Please copy out each line of the entries in which "transpose" appears.

BEGIN RECORDS PROVIDED

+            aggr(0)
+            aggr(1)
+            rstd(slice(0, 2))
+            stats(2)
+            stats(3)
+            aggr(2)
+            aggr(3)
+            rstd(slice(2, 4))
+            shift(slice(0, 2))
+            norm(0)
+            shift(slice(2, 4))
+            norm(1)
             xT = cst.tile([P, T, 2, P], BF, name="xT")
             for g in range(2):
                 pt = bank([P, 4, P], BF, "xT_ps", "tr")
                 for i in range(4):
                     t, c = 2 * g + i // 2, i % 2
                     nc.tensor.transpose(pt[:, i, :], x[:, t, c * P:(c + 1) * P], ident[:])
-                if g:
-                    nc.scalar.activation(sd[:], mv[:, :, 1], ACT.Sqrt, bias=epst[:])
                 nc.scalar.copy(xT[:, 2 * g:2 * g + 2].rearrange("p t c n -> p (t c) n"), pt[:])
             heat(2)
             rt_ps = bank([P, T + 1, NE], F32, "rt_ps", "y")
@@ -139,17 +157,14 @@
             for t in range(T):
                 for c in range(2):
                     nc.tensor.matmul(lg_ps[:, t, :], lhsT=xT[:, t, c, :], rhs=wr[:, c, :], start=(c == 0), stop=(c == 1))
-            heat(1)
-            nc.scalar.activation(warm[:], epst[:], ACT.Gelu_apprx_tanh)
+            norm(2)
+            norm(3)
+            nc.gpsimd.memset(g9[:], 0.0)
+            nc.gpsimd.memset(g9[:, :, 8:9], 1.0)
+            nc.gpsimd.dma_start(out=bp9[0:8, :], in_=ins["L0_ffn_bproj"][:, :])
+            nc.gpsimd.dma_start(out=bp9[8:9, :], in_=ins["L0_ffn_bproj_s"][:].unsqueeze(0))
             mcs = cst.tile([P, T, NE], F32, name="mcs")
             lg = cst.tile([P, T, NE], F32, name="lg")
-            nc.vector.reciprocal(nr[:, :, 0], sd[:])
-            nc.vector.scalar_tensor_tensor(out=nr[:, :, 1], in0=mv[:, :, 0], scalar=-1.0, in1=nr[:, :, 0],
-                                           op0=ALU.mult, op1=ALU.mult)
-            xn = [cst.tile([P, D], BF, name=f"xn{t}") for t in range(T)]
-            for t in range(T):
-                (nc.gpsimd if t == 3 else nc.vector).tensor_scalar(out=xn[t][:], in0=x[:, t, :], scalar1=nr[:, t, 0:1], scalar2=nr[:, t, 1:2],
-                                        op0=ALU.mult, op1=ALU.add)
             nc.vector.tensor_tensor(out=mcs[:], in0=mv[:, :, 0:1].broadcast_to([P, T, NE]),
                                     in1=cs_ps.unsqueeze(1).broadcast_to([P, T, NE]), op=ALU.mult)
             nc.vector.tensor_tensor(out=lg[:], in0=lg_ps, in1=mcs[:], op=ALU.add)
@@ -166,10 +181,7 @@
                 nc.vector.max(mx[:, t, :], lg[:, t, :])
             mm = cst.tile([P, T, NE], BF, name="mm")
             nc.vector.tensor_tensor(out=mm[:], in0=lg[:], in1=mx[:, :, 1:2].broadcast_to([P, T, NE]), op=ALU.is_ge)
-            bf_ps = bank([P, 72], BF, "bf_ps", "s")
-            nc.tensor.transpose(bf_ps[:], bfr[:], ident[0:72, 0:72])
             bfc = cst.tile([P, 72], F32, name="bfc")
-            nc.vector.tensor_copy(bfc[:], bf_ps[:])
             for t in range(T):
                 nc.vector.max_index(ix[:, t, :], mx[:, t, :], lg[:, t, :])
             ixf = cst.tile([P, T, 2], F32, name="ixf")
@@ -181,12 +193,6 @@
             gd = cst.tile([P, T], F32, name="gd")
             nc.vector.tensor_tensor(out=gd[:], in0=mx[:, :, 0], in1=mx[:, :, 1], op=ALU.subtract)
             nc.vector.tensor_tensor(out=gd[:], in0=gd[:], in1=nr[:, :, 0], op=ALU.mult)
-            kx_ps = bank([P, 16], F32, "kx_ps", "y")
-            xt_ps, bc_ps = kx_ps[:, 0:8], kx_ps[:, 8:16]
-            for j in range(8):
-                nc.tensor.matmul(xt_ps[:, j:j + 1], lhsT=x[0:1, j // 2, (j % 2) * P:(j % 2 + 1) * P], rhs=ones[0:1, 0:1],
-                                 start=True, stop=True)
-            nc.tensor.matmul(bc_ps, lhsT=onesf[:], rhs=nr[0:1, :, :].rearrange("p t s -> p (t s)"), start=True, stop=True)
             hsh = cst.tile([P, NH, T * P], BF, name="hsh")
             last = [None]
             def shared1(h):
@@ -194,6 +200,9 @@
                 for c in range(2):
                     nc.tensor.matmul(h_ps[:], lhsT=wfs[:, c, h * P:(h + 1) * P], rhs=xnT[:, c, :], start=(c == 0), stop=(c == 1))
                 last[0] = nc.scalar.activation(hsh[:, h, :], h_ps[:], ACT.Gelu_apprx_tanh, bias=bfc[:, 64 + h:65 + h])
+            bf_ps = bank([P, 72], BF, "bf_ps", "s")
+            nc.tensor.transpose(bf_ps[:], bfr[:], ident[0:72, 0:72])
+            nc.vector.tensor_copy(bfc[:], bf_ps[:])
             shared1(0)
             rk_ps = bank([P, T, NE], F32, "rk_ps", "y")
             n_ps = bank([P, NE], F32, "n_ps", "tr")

END RECORDS PROVIDED

# WRITTEN REPLY:
                     nc.tensor.transpose(pt[:, i, :], x[:, t, c * P:(c + 1) * P], ident[:])
-            nc.tensor.transpose(bf_ps[:], bfr[:], ident[0:72, 0:72])
+            nc.tensor.transpose(bf_ps[:], bfr[:], ident[0:72, 0:72])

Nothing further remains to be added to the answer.